When a line below holds the string "einsum", show that line.

Segment Start: Data records

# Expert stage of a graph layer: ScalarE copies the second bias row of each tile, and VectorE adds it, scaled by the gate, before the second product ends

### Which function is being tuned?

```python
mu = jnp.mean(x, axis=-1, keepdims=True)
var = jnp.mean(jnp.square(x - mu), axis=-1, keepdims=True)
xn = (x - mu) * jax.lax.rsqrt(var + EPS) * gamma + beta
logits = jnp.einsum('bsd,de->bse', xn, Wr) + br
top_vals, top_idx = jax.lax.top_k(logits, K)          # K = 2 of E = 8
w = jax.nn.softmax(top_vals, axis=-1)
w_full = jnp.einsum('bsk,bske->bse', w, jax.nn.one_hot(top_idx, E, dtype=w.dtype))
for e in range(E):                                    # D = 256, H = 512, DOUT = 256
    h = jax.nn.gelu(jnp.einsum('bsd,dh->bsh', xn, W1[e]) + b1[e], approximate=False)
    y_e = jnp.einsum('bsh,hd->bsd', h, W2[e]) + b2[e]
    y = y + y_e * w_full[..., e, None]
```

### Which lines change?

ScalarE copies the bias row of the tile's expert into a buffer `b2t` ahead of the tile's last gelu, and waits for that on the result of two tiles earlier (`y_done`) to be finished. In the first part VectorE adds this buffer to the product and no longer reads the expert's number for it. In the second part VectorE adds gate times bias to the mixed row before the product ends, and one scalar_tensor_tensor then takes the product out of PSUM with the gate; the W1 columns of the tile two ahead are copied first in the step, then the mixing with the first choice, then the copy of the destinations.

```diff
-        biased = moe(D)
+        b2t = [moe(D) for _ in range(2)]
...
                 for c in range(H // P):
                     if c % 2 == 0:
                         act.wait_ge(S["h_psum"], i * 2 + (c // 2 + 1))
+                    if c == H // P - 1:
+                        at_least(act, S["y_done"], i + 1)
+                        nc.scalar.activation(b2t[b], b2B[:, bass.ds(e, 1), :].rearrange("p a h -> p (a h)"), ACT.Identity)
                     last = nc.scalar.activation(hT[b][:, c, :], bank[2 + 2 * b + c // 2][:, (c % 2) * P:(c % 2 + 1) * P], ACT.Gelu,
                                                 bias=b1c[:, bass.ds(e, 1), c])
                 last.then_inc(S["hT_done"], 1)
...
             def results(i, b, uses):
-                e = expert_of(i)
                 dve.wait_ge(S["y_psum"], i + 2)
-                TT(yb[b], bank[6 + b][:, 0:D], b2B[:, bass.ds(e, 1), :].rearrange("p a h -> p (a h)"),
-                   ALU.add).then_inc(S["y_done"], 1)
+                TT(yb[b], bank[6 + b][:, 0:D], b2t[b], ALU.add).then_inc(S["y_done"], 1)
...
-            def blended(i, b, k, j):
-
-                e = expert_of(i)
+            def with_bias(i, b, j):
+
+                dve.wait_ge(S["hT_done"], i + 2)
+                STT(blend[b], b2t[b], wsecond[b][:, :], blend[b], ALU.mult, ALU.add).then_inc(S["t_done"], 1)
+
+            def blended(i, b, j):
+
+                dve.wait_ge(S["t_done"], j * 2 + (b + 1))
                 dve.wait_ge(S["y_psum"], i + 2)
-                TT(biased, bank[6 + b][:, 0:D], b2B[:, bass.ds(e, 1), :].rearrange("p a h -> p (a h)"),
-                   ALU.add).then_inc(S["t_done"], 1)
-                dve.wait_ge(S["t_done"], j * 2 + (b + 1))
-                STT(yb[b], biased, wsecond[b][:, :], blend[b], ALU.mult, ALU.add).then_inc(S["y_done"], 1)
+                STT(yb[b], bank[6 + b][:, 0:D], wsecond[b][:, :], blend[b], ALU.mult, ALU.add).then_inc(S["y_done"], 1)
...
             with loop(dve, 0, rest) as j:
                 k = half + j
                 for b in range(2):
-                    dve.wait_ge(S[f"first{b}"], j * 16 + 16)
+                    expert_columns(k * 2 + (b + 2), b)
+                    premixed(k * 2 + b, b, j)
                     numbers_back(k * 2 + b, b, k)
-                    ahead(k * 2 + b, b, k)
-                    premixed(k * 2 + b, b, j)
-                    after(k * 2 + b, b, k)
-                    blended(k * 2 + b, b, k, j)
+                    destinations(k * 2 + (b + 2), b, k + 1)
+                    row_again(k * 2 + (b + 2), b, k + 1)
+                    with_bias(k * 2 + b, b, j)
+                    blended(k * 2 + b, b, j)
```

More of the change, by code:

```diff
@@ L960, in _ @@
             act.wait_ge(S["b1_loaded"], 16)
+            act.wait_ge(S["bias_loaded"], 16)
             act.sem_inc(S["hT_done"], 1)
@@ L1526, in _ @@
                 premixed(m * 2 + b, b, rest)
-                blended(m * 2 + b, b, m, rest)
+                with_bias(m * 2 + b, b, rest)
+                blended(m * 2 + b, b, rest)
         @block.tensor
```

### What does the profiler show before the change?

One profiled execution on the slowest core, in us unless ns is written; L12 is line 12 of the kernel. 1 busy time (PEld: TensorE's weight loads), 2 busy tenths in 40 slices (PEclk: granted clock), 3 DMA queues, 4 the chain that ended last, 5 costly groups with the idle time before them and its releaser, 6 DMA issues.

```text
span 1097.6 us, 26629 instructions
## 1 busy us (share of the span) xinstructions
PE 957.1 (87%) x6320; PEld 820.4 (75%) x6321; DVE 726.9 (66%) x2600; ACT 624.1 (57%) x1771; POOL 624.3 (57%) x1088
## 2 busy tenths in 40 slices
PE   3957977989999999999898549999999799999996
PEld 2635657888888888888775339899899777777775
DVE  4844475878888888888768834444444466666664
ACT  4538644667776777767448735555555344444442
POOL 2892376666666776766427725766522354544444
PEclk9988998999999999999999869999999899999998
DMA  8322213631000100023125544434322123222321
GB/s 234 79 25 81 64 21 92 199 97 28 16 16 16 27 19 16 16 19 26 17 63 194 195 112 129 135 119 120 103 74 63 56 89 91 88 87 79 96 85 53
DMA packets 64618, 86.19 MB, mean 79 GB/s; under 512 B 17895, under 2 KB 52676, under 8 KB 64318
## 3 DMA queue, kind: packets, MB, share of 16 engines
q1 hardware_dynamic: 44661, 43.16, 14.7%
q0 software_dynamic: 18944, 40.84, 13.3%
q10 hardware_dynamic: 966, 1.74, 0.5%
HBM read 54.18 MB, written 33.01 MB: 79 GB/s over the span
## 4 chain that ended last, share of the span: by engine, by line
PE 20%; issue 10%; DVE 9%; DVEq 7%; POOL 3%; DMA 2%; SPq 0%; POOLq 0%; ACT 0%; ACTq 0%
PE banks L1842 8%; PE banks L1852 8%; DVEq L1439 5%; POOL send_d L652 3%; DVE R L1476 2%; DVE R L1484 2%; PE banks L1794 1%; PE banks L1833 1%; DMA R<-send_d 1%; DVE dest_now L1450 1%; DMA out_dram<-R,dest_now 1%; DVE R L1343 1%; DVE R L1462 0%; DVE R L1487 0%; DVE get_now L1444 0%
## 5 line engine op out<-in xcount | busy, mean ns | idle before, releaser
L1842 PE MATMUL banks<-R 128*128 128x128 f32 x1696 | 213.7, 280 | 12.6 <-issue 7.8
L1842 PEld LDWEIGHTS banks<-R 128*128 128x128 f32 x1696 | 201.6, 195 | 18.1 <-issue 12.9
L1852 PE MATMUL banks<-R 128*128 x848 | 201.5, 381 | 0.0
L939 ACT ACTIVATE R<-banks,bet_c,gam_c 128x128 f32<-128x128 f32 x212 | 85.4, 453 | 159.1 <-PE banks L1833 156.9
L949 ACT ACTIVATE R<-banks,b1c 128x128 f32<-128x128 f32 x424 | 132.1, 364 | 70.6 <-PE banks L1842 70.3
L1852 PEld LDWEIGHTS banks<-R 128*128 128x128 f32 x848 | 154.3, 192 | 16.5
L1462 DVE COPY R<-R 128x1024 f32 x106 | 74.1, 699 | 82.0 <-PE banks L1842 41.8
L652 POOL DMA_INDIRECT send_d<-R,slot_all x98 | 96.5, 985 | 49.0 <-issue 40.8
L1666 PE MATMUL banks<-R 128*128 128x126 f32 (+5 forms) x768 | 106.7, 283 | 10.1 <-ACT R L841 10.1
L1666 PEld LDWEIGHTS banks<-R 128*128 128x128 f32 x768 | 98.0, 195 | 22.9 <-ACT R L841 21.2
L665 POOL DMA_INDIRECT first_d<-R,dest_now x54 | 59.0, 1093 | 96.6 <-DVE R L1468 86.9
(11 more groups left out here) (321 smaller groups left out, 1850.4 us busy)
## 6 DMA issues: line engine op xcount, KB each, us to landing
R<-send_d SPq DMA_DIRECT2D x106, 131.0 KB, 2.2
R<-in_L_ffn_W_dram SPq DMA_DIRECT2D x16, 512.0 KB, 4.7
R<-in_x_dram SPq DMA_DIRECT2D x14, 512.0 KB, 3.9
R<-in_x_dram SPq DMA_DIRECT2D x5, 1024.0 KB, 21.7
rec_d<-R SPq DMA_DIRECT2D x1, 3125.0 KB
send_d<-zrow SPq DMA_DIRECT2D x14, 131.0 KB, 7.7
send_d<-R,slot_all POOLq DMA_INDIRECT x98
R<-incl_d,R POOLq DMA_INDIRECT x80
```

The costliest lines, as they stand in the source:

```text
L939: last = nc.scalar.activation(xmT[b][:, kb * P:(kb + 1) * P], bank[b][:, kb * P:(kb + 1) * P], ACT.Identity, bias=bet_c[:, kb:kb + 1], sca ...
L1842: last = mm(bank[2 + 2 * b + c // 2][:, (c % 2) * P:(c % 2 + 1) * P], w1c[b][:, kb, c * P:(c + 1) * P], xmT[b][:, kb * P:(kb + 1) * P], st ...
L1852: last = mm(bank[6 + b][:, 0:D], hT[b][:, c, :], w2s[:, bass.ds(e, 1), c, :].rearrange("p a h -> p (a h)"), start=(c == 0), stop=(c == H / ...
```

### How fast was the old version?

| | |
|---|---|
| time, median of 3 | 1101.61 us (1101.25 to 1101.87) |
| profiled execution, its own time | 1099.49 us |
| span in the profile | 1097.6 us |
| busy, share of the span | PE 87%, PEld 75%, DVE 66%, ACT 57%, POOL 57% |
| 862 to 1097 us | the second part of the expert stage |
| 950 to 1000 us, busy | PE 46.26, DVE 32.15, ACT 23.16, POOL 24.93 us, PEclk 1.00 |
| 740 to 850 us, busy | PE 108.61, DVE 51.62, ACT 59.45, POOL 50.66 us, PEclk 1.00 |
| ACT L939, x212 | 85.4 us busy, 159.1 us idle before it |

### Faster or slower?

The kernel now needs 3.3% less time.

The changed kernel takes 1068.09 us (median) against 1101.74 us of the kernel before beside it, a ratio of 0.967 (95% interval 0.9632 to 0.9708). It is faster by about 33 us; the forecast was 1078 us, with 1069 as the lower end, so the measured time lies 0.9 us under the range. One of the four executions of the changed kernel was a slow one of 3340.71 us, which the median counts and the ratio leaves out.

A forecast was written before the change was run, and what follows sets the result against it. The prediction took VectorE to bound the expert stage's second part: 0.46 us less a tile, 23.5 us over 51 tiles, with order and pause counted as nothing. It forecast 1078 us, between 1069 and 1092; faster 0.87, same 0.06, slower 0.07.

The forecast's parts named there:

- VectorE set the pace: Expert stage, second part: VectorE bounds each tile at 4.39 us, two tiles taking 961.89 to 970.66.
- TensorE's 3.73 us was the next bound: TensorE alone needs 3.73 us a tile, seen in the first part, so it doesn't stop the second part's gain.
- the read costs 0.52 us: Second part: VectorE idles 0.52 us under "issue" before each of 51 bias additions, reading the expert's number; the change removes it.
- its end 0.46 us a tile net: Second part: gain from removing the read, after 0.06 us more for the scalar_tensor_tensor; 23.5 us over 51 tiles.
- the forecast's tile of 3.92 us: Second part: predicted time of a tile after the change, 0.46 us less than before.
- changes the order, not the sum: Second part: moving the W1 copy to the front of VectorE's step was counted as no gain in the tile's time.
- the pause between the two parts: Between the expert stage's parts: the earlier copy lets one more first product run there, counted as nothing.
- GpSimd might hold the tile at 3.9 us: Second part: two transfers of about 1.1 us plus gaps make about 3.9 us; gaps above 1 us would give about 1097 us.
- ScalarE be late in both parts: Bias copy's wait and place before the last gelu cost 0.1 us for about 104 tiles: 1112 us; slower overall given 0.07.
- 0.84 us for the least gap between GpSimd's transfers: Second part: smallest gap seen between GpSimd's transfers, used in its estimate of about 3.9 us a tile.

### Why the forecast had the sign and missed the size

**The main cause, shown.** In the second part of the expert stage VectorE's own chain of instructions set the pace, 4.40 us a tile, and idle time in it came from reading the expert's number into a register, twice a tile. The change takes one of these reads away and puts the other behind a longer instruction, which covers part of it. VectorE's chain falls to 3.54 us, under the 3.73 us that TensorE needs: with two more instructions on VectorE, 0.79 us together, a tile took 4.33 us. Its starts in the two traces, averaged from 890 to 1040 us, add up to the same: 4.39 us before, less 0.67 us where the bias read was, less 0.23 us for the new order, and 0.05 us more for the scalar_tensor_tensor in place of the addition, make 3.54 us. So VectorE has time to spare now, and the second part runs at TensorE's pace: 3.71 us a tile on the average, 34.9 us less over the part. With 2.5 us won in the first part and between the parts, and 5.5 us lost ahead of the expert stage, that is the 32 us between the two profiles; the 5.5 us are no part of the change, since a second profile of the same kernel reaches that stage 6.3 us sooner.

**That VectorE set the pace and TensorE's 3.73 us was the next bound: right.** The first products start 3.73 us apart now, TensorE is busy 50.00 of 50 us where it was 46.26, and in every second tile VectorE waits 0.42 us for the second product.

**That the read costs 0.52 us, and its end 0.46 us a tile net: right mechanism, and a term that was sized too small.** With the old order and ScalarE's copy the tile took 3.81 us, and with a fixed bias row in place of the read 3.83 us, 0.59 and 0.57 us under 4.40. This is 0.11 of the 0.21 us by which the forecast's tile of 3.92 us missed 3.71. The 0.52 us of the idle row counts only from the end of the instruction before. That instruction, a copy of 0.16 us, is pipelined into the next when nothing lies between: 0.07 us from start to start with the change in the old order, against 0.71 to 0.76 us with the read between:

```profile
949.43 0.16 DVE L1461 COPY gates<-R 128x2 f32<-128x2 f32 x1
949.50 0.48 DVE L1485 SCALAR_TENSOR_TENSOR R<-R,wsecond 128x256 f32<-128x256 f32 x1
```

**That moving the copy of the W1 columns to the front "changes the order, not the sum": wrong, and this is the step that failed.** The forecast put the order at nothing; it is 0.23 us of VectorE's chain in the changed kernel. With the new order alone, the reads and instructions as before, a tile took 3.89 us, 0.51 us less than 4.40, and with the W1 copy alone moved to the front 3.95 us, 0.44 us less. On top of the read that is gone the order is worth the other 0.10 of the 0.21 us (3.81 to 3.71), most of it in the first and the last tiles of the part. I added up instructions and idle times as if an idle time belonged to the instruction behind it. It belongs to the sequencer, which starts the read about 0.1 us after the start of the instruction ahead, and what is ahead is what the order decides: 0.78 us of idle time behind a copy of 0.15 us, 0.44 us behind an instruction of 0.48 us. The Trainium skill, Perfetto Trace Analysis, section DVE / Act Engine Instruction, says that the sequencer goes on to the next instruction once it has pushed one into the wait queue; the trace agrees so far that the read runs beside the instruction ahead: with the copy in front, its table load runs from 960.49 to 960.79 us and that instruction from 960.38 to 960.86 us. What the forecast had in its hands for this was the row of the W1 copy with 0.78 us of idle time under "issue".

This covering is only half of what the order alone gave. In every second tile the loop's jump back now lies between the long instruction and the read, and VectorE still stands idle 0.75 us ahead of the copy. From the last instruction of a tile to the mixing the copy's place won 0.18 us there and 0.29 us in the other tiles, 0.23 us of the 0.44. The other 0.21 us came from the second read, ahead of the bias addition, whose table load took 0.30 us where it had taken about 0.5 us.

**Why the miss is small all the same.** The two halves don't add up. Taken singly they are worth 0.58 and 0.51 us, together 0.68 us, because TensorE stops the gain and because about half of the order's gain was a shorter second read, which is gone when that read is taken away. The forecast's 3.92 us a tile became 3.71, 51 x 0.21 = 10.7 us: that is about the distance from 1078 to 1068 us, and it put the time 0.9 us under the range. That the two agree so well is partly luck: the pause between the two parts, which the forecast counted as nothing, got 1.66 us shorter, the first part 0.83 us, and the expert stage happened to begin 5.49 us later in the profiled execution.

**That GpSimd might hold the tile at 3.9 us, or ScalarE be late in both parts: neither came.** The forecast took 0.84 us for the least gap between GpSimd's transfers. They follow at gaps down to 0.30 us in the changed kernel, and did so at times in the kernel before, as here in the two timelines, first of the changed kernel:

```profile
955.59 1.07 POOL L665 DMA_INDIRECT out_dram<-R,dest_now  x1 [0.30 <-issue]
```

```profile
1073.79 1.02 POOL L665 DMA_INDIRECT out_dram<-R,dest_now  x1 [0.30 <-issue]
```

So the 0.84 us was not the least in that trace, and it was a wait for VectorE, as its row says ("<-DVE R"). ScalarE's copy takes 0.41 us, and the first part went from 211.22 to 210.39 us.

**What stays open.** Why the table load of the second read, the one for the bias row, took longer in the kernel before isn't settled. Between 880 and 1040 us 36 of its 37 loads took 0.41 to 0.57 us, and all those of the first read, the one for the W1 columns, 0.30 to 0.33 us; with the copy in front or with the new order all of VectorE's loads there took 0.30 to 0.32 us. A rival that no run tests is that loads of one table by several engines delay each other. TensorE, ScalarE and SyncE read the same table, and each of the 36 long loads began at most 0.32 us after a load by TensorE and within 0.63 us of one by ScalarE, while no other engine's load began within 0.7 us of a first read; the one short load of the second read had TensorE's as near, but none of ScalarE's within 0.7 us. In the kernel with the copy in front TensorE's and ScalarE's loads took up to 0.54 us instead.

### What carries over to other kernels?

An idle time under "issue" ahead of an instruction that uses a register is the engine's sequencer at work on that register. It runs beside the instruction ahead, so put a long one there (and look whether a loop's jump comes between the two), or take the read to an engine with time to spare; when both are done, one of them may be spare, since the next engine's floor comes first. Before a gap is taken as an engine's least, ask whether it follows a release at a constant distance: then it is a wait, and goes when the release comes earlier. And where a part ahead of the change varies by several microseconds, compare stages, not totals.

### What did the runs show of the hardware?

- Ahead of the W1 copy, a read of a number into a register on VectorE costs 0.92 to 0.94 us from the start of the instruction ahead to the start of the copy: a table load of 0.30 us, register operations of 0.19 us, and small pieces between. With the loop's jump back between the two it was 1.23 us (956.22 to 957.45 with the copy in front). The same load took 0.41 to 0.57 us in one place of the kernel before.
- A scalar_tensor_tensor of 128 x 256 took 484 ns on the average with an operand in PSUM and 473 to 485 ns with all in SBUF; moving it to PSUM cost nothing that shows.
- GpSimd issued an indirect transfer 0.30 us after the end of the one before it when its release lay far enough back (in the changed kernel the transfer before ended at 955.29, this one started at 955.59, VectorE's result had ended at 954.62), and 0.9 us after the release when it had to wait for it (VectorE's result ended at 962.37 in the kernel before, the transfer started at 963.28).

Segment End: Data records

*Output for this exercise*
logits = jnp.einsum('bsd,de->bse', xn, Wr) + br
w_full = jnp.einsum('bsk,bske->bse', w, jax.nn.one_hot(top_idx, E, dtype=w.dtype))
    h = jax.nn.gelu(jnp.einsum('bsd,dh->bsh', xn, W1[e]) + b1[e], approximate=False)
    y_e = jnp.einsum('bsh,hd->bsd', h, W2[e]) + b2[e]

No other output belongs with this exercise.